(Excerpted data begins)

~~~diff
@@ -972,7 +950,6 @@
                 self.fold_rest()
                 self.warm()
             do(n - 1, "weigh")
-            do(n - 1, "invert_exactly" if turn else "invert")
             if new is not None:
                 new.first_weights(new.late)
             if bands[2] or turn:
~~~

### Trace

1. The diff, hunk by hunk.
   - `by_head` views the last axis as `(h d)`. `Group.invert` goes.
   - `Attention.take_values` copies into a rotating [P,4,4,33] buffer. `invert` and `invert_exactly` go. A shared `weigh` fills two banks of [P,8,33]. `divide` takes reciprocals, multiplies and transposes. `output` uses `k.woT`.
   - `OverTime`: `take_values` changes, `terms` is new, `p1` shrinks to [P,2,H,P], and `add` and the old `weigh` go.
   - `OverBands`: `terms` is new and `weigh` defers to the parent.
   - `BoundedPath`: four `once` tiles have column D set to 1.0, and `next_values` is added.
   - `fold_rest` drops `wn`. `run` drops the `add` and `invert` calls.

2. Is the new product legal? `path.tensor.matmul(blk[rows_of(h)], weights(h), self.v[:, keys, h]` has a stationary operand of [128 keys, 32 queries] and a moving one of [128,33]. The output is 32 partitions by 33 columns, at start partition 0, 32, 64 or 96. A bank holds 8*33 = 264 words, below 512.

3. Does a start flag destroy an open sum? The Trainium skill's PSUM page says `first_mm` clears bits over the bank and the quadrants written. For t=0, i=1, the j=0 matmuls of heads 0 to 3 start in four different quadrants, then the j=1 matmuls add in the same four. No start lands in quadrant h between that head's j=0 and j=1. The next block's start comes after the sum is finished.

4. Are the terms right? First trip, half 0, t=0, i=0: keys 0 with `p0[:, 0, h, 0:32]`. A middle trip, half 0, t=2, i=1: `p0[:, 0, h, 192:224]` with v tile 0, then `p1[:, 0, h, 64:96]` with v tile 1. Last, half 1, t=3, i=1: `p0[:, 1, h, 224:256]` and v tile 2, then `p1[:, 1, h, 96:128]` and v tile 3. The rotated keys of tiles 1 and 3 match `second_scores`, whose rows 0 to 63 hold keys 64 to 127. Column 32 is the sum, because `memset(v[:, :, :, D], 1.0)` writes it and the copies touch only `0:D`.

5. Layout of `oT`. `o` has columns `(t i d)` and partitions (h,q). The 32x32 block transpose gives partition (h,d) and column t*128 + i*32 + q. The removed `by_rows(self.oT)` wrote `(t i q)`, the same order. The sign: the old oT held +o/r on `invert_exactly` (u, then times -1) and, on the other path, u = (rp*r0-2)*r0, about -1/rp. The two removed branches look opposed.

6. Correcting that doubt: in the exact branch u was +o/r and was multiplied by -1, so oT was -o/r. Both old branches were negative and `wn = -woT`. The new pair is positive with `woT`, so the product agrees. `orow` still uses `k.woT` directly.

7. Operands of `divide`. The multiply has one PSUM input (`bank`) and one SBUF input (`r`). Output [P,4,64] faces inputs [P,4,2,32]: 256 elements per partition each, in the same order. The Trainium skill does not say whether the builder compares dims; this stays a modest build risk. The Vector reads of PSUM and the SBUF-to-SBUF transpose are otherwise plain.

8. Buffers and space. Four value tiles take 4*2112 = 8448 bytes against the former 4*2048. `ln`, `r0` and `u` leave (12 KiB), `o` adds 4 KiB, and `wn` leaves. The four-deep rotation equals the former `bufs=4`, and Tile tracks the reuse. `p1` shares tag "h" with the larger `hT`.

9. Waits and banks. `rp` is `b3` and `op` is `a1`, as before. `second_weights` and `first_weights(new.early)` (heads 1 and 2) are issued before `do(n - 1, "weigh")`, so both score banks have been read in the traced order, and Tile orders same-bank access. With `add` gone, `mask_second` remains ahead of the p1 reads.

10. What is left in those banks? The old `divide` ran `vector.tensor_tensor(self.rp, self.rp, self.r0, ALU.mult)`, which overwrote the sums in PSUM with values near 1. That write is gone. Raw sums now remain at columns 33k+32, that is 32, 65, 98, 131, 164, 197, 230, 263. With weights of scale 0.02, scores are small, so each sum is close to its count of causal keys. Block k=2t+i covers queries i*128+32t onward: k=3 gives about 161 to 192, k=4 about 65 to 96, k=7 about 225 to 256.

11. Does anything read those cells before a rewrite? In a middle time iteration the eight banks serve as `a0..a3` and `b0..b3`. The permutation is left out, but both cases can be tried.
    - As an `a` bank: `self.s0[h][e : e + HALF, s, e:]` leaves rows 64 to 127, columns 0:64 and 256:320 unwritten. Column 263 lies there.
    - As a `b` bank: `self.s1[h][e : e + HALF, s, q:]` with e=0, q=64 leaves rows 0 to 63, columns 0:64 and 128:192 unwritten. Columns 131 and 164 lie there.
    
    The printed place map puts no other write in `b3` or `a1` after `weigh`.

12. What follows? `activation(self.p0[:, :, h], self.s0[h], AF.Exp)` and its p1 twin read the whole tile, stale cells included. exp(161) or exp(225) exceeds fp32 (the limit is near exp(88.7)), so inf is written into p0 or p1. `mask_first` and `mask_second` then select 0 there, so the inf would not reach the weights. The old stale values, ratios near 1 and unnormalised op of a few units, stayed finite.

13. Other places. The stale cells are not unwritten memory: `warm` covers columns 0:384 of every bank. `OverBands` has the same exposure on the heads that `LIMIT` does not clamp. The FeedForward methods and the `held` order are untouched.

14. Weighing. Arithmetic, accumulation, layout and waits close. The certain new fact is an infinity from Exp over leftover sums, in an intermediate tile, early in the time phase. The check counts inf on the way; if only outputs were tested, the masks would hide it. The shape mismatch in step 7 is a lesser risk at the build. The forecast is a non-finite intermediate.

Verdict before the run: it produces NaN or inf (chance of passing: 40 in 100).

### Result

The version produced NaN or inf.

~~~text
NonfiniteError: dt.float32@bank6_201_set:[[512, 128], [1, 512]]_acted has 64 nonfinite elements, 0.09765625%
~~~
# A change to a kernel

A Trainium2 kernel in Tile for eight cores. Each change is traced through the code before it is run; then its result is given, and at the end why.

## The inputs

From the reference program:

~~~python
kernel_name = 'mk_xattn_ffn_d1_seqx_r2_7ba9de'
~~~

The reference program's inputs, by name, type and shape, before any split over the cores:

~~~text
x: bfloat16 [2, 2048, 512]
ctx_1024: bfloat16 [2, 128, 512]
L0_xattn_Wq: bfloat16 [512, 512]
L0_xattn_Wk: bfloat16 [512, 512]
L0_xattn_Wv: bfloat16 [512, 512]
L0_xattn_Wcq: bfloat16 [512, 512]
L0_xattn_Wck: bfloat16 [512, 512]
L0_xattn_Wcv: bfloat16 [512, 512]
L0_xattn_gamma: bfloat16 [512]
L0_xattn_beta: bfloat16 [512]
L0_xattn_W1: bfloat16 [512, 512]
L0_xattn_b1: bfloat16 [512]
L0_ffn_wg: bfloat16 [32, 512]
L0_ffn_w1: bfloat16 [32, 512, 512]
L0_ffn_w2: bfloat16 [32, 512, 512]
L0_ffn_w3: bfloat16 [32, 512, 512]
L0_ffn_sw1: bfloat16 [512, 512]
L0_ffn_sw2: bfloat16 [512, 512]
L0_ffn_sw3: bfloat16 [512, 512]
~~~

(Excerpted data ends)

* [Exercise]:
When a line in the records holds the string "risk", copy that line.

* [Result of this exercise]:
7. Operands of `divide`. The multiply has one PSUM input (`bank`) and one SBUF input (`r`). Output [P,4,64] faces inputs [P,4,2,32]: 256 elements per partition each, in the same order. The Trainium skill does not say whether the builder compares dims; this stays a modest build risk. The Vector reads of PSUM and the SBUF-to-SBUF transpose are otherwise plain.
14. Weighing. Arithmetic, accumulation, layout and waits close. The certain new fact is an infinity from Exp over leftover sums, in an intermediate tile, early in the time phase. The check counts inf on the way; if only outputs were tested, the masks would hide it. The shape mismatch in step 7 is a lesser risk at the build. The forecast is a non-finite intermediate.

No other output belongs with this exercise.